Sebastian Schaffert Thu, 23 May 2013 06:04:15 -0700

Hi Raffaele,

the idea was anyways to allow different backends besides KiWi, because each
has its advantages and disadvantages (KiWi's advantages are the versioning
and the reasoner). The issue is documented under


https://issues.apache.org/jira/browse/MARMOTTA-85

and the individual backends have subsequent numbers. See e.g.

https://issues.apache.org/jira/browse/MARMOTTA-89

for the SDB backend implementation.

Changing backends is currently not possible, but it is foreseen in the
architecture and it would take me about one day of work to change the
platform in a way that other backends can be used.
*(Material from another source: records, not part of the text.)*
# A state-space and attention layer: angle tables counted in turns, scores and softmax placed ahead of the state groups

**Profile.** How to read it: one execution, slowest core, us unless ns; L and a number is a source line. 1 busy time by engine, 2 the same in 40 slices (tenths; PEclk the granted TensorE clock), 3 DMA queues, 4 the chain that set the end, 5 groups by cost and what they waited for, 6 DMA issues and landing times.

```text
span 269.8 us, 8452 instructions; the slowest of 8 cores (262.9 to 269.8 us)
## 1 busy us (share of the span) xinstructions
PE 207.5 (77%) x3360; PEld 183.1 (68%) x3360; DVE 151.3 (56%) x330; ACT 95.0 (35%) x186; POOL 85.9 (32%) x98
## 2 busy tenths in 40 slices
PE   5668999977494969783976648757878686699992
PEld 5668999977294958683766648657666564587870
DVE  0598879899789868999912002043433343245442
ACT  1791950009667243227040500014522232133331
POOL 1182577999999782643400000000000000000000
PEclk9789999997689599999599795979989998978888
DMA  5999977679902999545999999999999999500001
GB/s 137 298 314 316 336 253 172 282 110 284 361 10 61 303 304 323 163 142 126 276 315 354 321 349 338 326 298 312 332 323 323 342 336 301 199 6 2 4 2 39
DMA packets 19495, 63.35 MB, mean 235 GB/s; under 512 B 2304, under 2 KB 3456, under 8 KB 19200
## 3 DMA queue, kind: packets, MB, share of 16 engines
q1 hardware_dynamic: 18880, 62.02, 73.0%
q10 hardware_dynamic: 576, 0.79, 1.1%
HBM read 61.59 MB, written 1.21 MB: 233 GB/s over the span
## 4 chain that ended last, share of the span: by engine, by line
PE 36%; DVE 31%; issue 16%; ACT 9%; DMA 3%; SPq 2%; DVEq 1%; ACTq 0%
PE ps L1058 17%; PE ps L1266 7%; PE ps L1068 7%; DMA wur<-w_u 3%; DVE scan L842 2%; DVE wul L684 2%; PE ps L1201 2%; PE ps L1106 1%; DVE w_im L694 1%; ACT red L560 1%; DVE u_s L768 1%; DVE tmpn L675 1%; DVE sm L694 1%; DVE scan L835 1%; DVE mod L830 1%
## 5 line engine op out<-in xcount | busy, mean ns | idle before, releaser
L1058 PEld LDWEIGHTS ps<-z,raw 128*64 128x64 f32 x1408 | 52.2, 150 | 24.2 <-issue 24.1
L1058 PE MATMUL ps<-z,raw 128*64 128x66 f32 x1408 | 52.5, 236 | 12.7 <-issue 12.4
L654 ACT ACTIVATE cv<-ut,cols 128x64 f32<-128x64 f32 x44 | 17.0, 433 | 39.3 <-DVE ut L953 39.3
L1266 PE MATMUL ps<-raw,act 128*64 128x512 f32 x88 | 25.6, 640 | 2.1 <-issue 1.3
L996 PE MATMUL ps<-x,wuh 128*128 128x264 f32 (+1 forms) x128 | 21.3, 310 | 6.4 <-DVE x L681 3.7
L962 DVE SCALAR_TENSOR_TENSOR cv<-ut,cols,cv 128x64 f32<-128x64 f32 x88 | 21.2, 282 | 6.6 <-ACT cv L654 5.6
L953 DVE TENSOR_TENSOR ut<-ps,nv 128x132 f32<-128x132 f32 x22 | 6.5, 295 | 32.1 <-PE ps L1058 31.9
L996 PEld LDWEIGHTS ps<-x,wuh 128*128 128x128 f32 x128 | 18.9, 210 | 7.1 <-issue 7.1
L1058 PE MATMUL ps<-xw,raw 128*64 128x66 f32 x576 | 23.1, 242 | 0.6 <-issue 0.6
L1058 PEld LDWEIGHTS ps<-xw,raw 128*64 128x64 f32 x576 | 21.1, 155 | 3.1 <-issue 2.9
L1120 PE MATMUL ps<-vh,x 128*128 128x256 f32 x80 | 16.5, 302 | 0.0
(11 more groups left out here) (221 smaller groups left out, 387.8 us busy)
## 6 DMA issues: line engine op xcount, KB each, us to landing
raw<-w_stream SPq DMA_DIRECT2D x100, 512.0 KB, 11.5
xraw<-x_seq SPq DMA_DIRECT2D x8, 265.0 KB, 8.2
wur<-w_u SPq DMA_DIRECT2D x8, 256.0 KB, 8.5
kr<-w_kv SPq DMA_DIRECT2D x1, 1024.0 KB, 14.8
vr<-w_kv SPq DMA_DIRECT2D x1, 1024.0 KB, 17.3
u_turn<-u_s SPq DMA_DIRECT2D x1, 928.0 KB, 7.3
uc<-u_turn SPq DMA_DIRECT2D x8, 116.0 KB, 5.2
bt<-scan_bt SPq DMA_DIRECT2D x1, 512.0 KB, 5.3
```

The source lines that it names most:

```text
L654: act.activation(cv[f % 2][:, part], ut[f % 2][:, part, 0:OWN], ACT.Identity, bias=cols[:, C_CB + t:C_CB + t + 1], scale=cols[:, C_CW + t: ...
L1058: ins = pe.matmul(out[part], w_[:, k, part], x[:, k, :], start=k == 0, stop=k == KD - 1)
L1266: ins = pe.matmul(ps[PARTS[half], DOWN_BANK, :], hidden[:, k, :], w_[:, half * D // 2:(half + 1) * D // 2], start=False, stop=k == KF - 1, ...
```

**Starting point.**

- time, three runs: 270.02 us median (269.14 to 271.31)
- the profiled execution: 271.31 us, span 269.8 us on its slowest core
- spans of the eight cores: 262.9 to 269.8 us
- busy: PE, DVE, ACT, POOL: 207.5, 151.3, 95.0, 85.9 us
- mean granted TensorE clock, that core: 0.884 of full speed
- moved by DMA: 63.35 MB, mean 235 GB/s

The main change will be
in the SesameServiceImpl which sets up the underlying triple store. The
initialisation method for this service stacks together different sails
depending on the configuration and is already very modular. The only thing
that is currently hardcoded there is the initialisation of a new KiWiStore,
but in principle it could be any Sesame Sail.

But there are some consequences and dependencies, e.g. the
marmotta-versioning and marmotta-reasoner modules cannot be used if the
backend is not KiWi, and I need to find a clean way to model these
dependencies (Maven is unfortunately probably not enough, because several
backends could be on the classpath and only one backend selected - on the
other hand we could simply create different backend configurations in Maven
that only include one backend to be used - we will see).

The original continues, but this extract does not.